Literature DB >> 15517988

A substrate-phage approach for investigating caspase specificity.

Samantha Lien1, Richard Pastor, Daniel Sutherlin, Henry B Lowman.   

Abstract

We have developed a substrate-phage approach for examining the substrate specificities of an important group of proteases involved in apoptosis--the caspases. After establishing selection conditions with caspases-3 and caspase-8 vs control substrate-phage, we sorted X4 and X6 diversity libraries, identified consensus motifs that agree with previously defined caspase substrate motifs, confirmed the selection of active substrates using synthetic peptide rate assays under a range of buffer conditions, and compared kinetic parameters for selected substrates.
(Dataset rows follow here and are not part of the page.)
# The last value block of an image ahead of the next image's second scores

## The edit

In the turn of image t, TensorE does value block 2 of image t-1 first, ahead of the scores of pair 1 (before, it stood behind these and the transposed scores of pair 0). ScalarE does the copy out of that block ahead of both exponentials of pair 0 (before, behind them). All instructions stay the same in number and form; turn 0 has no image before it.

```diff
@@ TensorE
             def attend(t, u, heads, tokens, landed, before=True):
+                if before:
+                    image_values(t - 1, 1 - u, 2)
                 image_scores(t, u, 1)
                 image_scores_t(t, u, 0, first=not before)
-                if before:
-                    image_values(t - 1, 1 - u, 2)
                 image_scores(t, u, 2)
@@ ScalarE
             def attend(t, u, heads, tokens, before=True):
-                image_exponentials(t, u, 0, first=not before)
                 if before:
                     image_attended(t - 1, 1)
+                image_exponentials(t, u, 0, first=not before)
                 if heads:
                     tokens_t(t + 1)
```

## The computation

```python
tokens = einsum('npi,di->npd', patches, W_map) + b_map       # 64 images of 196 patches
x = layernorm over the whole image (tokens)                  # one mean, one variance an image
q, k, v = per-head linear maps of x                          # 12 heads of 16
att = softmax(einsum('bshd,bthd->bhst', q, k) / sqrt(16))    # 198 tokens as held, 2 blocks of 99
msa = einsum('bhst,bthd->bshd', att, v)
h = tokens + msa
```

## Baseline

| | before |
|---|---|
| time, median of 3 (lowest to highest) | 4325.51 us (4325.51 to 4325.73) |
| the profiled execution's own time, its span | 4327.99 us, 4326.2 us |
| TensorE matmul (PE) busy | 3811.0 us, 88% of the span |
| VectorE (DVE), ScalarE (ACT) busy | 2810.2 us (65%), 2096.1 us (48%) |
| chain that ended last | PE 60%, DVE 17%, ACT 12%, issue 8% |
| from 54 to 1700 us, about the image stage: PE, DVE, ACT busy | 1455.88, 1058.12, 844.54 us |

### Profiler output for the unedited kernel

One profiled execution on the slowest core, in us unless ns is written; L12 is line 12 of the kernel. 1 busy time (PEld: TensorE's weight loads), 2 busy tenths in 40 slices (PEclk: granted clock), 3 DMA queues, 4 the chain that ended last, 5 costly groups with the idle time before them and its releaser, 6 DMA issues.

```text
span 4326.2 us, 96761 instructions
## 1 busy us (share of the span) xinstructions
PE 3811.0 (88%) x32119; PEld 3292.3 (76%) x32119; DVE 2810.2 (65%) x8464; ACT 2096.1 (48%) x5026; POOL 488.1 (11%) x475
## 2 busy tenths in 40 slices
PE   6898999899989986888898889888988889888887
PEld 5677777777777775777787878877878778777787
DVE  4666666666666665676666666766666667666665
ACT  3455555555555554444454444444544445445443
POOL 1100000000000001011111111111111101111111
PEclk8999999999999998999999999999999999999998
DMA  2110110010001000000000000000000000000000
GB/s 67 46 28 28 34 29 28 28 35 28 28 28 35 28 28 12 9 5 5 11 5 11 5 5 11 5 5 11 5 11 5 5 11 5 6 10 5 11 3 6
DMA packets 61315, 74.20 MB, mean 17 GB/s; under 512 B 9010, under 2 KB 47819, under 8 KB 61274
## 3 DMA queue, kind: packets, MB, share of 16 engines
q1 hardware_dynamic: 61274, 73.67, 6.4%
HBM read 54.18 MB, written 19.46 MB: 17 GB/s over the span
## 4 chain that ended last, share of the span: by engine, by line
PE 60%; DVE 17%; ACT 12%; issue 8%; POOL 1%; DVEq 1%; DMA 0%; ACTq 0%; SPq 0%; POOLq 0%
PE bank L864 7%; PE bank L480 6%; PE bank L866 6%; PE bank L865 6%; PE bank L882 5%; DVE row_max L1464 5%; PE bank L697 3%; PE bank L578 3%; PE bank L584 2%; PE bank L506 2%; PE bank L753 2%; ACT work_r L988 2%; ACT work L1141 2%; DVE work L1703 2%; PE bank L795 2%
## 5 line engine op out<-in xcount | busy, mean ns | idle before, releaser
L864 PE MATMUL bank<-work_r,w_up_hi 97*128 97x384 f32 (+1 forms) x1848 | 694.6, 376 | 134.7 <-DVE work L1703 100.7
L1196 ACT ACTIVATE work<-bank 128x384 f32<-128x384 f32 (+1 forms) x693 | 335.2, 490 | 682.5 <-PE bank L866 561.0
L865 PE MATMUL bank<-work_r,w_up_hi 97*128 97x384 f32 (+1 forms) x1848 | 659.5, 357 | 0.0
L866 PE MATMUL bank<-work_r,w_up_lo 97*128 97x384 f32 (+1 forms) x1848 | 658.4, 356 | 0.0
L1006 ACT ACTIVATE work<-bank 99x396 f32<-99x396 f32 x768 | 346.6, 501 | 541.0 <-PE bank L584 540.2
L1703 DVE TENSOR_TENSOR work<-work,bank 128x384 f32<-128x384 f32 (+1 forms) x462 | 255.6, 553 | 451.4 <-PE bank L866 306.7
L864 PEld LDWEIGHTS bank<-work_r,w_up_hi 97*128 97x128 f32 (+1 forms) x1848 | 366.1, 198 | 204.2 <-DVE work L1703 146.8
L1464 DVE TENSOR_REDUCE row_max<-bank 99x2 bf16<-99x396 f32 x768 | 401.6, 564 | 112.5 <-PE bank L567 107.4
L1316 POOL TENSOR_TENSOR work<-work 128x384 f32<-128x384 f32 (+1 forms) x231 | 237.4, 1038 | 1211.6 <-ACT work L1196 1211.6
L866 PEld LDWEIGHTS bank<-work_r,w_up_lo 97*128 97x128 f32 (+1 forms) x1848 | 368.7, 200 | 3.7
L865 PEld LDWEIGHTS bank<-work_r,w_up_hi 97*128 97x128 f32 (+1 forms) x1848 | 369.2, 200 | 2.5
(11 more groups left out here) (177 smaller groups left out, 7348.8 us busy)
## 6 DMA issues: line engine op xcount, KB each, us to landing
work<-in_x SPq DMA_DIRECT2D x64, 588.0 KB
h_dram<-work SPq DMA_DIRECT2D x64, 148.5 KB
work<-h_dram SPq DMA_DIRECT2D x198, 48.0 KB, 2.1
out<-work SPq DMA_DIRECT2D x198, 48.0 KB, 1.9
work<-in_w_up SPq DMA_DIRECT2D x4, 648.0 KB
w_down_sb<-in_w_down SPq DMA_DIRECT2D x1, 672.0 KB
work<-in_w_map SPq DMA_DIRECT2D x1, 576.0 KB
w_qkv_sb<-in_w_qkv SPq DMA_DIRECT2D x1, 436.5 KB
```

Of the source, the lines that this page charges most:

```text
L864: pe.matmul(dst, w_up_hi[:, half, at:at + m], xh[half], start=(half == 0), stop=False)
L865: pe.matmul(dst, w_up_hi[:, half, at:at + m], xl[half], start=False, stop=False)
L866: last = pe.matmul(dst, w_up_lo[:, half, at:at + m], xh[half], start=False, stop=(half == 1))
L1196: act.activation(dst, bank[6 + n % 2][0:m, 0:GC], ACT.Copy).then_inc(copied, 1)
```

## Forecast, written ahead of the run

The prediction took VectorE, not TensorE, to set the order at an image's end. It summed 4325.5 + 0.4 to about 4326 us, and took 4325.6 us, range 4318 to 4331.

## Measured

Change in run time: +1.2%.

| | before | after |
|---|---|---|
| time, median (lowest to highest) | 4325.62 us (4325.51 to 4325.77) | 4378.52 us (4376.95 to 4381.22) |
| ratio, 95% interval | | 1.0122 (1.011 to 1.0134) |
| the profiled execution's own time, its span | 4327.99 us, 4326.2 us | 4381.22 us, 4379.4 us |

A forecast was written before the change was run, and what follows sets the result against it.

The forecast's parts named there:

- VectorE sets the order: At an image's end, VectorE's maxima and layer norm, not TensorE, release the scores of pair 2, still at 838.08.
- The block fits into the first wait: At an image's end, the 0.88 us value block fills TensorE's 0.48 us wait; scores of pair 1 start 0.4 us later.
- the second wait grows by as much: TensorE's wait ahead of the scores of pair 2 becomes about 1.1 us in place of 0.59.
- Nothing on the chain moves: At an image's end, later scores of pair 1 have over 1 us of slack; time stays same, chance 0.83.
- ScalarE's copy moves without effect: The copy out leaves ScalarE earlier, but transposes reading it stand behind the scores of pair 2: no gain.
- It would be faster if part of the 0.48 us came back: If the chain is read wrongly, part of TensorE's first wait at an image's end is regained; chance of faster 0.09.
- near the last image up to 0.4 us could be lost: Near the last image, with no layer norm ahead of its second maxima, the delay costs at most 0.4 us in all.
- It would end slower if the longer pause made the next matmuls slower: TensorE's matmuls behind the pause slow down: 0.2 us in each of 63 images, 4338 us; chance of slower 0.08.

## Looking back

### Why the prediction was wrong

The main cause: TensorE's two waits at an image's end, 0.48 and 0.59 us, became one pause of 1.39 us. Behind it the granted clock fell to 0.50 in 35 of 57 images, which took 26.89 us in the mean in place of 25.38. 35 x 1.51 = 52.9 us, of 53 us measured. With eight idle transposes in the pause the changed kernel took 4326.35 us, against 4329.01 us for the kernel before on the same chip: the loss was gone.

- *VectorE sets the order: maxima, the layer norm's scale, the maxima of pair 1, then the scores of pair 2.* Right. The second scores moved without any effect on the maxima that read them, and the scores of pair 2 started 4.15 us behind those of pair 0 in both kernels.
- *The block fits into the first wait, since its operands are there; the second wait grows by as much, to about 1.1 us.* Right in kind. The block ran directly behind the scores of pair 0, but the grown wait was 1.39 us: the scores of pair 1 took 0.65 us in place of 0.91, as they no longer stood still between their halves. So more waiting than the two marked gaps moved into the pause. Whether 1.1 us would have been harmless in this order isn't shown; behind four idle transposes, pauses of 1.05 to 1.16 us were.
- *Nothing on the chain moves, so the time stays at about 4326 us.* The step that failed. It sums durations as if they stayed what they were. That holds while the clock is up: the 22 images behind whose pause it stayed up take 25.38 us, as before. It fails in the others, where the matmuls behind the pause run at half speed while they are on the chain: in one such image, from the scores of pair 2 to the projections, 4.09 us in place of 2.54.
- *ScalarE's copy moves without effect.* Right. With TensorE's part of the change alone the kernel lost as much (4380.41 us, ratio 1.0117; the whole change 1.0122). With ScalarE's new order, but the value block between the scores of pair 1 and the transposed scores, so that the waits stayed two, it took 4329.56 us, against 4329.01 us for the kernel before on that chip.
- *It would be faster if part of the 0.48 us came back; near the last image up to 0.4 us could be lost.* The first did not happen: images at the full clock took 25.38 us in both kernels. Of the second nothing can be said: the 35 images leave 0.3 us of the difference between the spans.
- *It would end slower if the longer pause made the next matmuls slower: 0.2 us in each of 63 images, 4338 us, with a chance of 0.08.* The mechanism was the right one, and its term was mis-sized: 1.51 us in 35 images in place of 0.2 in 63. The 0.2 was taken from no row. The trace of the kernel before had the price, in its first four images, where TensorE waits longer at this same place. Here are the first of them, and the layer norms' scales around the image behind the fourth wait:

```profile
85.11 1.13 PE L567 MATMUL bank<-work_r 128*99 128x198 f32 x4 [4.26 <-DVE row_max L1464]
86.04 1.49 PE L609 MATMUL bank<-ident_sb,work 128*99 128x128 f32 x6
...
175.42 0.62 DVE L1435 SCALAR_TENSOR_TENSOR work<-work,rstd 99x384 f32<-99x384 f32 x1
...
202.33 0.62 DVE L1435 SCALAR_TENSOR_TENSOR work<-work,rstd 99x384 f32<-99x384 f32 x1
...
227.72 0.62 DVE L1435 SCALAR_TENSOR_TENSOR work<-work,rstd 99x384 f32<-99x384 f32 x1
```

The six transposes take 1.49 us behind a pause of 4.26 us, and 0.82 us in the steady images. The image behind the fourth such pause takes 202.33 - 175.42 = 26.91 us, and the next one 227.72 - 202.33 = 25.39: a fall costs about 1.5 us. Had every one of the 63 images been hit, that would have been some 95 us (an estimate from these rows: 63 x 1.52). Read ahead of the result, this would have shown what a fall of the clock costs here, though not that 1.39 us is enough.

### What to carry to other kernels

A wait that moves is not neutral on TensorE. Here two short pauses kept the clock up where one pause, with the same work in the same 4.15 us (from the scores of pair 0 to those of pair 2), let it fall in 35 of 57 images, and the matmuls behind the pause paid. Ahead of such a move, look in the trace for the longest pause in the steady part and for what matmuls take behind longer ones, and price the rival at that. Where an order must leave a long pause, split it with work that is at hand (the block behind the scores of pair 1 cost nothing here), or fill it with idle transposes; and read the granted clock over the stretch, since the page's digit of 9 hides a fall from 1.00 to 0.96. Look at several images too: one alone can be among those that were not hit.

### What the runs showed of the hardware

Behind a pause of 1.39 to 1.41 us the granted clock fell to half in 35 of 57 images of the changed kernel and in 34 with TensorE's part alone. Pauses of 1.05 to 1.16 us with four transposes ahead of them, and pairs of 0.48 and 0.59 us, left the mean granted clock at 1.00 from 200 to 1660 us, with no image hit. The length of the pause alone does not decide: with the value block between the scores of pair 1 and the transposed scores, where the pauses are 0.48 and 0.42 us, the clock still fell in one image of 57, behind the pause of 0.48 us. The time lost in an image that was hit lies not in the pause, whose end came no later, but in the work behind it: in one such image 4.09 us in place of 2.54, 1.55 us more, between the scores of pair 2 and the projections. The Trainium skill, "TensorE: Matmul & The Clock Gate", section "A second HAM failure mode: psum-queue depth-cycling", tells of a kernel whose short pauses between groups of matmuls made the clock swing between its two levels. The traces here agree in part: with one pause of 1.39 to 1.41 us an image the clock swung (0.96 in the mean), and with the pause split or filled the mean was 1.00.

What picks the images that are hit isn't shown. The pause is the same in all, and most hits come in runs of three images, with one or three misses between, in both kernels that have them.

The libraries produced some variations on the canonical motifs. From caspase-3 selections, a phage-derived synthetic peptide, DLVD, was hydrolyzed up to 170% faster than the canonical substrate DEVD. The P4 Asp residue was essential for good protease-sensitivity, but even substrates with substitutions at P4 were selected by phage and shown to be hydrolyzed. Caspase-8 selections, as expected, yielded predominantly clones containing a Glu at P3. In this case, the most frequent phage-derived peptide, LEVD, was cleaved at a rate of only 20% of the canonical caspase-8 substrate LETD. However, based on substitutions observed in the phage selectants at P4, a substrate peptide, AETD, was designed and shown to be hydrolyzed up to 160% faster than LETD. We consider factors that may contribute to differences in caspase substrate-phage selections vs synthetic peptide studies on the caspases, and suggest that the two approaches may offer complementary information.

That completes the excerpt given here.